On Tuesday we had a live twitter chat with four question topics, and later in the week, I added further numbered question. Here is the total list – we'd love to hear your thoughts on any or all of these:

Q1 What is your view on use of the diagnostic label SLI? Does it reflect a medical model and is this appropriate.

Q2 is What are appropriate criteria for identifying children's language problems

Q3; Should IQ, ASD features, hearing loss determine whether language-impaired children can access services?

Q4 What terminology is most appropriate for children who have unexplained language problems?

Q5 ICD11 will use'Developmental Language Disorder' and DSM5 uses 'Language Disorder'. What do people think of these terms?

Q6 In research SLI still widely used but without requiring IQ discrepancy. Should we retain SLI but with this broader meaning, or is it just confusing?

Q7 In UK education, Speech, Language and Communication Needs (SLCN) is popular term. Is it used outside UK? Is it useful?

Q8 In UK clinical practice, distinction between language 'delay' & 'disorder' is used, but it has no research support.  Where does delay/disorder distinction come from? How defined?

Q9 Is there any support for a return to the more medical term 'developmental dysphasia'?

Q10. Reilly et al and several commentators suggest we drop 'Specific' and use the term 'Language Impairment' instead .What wld be advantages (e.g. avoids unfair exclusion) and disadvantages (e.g. too broad)?

Q11 What do people think of terms 'Language Learning Impairment' or 'Primary language impairment'? '

Q12 Do diagnostic labels actually help children and families?

Q13 Shld terminology/diagnostic criteria be responsibility of speechies, or shld other professions & families have a say? Assumptions/practices seem v. different in education/medicine/psychology vs speech-language therapy/pathology

Q14 In yr area, who does intervention with kids whose language problems are associated with autism?

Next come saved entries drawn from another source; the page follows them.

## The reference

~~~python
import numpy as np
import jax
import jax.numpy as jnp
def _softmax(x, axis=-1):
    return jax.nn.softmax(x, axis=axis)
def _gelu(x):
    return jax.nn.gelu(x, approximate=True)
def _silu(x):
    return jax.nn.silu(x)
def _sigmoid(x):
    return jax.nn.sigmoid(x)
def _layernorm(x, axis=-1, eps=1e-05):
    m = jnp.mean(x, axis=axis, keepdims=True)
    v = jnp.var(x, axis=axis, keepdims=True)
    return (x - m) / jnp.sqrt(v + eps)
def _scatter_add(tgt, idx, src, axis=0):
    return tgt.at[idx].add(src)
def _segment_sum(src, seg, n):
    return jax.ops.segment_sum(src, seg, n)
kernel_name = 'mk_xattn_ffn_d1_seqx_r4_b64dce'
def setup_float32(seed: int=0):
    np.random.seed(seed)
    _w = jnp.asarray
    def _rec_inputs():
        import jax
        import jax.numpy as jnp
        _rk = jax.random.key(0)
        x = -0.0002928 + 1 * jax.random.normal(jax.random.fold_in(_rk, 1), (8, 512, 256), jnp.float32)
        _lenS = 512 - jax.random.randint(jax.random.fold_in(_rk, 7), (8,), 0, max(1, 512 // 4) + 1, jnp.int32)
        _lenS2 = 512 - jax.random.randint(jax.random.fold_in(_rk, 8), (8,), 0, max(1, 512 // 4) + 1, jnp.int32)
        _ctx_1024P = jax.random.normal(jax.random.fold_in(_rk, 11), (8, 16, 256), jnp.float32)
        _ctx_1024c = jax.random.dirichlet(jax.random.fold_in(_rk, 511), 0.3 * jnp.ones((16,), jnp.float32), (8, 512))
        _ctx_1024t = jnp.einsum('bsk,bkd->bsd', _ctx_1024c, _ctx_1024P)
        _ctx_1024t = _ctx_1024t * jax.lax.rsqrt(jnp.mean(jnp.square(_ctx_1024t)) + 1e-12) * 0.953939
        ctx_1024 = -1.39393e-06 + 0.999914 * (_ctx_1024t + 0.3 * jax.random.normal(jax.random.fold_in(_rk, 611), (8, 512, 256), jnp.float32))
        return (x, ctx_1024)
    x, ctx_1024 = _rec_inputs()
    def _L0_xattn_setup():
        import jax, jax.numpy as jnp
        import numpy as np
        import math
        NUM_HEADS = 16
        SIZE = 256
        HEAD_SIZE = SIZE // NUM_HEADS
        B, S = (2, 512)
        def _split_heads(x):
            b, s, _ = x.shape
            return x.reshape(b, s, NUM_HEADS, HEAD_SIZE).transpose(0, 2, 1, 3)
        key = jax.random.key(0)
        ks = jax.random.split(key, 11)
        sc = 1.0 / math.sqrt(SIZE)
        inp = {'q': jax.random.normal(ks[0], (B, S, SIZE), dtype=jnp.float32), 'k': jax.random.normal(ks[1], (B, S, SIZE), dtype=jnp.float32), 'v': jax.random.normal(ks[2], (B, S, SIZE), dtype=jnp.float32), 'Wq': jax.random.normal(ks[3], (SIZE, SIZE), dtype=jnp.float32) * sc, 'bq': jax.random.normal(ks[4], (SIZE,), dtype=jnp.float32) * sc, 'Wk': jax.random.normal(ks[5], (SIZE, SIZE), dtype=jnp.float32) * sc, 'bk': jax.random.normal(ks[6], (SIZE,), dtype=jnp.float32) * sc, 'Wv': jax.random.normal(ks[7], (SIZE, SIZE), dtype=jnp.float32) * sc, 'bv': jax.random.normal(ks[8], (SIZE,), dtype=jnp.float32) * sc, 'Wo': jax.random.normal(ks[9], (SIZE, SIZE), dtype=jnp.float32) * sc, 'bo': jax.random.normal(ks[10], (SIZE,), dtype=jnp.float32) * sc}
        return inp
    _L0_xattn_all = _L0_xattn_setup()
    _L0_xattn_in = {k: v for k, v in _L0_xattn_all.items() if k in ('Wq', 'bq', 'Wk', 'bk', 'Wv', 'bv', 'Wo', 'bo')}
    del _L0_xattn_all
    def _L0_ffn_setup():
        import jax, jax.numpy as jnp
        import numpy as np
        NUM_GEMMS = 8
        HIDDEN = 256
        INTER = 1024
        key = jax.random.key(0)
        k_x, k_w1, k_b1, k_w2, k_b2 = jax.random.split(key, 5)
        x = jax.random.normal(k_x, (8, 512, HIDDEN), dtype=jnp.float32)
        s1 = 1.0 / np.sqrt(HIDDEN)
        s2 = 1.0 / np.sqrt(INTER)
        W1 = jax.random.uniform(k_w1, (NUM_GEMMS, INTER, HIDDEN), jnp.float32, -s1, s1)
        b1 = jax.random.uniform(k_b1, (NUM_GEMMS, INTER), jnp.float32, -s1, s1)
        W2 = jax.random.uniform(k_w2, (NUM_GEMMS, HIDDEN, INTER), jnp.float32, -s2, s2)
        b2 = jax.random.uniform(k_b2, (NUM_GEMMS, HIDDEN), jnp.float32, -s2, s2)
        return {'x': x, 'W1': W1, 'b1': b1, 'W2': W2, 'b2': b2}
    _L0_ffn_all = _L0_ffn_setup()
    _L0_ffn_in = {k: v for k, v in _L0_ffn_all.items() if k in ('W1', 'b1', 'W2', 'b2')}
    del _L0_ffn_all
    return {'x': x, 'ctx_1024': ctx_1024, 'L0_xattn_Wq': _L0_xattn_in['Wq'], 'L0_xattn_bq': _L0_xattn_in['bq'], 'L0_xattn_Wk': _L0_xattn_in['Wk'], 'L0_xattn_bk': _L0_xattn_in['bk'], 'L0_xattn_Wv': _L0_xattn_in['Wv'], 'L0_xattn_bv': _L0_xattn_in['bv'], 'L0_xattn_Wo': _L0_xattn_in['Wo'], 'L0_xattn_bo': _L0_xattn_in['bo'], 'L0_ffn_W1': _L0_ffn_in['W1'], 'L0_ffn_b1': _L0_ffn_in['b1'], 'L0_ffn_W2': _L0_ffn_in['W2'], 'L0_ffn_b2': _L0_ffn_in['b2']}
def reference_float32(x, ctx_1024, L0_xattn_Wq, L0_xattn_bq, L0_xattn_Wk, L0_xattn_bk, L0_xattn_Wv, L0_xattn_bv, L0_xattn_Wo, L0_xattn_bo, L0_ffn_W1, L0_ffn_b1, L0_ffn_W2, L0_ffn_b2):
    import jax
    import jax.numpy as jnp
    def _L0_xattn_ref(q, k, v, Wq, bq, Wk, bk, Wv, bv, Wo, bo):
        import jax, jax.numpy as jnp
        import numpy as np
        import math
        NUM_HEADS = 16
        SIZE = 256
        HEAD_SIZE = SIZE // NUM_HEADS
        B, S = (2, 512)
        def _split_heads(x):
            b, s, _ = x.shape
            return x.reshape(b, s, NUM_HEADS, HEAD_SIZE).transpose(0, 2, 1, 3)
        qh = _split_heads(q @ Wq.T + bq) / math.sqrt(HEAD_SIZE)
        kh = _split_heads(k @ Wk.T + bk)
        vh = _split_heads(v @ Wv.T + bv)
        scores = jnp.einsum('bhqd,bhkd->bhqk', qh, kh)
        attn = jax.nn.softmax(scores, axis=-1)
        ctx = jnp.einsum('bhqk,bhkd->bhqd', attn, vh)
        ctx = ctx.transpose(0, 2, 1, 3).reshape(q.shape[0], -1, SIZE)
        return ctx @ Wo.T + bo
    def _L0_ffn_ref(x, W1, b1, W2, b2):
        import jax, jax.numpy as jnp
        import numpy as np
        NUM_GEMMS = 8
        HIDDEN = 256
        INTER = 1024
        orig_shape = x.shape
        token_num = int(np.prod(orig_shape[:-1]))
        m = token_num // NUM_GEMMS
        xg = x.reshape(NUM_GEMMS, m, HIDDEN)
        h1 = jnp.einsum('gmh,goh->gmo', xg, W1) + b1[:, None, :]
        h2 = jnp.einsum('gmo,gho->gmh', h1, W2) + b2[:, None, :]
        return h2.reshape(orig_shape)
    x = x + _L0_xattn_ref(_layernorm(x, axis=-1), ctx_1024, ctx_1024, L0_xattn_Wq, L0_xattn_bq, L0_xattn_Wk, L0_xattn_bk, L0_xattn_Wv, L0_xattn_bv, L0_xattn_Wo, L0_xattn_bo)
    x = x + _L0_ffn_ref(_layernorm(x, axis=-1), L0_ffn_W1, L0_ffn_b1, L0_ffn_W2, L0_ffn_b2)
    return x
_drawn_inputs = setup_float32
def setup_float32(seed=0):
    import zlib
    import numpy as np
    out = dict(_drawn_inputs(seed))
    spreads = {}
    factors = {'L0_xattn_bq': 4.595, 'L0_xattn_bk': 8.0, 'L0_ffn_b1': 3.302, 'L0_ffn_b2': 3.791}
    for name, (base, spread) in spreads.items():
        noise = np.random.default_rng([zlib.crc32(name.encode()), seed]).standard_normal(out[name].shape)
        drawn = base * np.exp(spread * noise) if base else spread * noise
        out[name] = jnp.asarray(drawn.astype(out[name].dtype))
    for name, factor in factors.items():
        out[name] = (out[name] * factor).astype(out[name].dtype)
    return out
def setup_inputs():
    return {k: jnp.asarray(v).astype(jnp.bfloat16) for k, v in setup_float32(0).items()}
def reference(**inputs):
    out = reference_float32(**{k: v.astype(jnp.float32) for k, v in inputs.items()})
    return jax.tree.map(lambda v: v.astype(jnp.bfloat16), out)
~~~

Q15 Some  people take pride in identifying themselves as dyslexic. Does this ever happen for kids with language problems? If not, why not?

Q16 Has anyone encountered situation where child not offered intervention bcs language problems attributed to social deprivation?

Q17 Insurance considerations seldom important in UK, but affect label use elsewhere. Do US insurers just require DSM?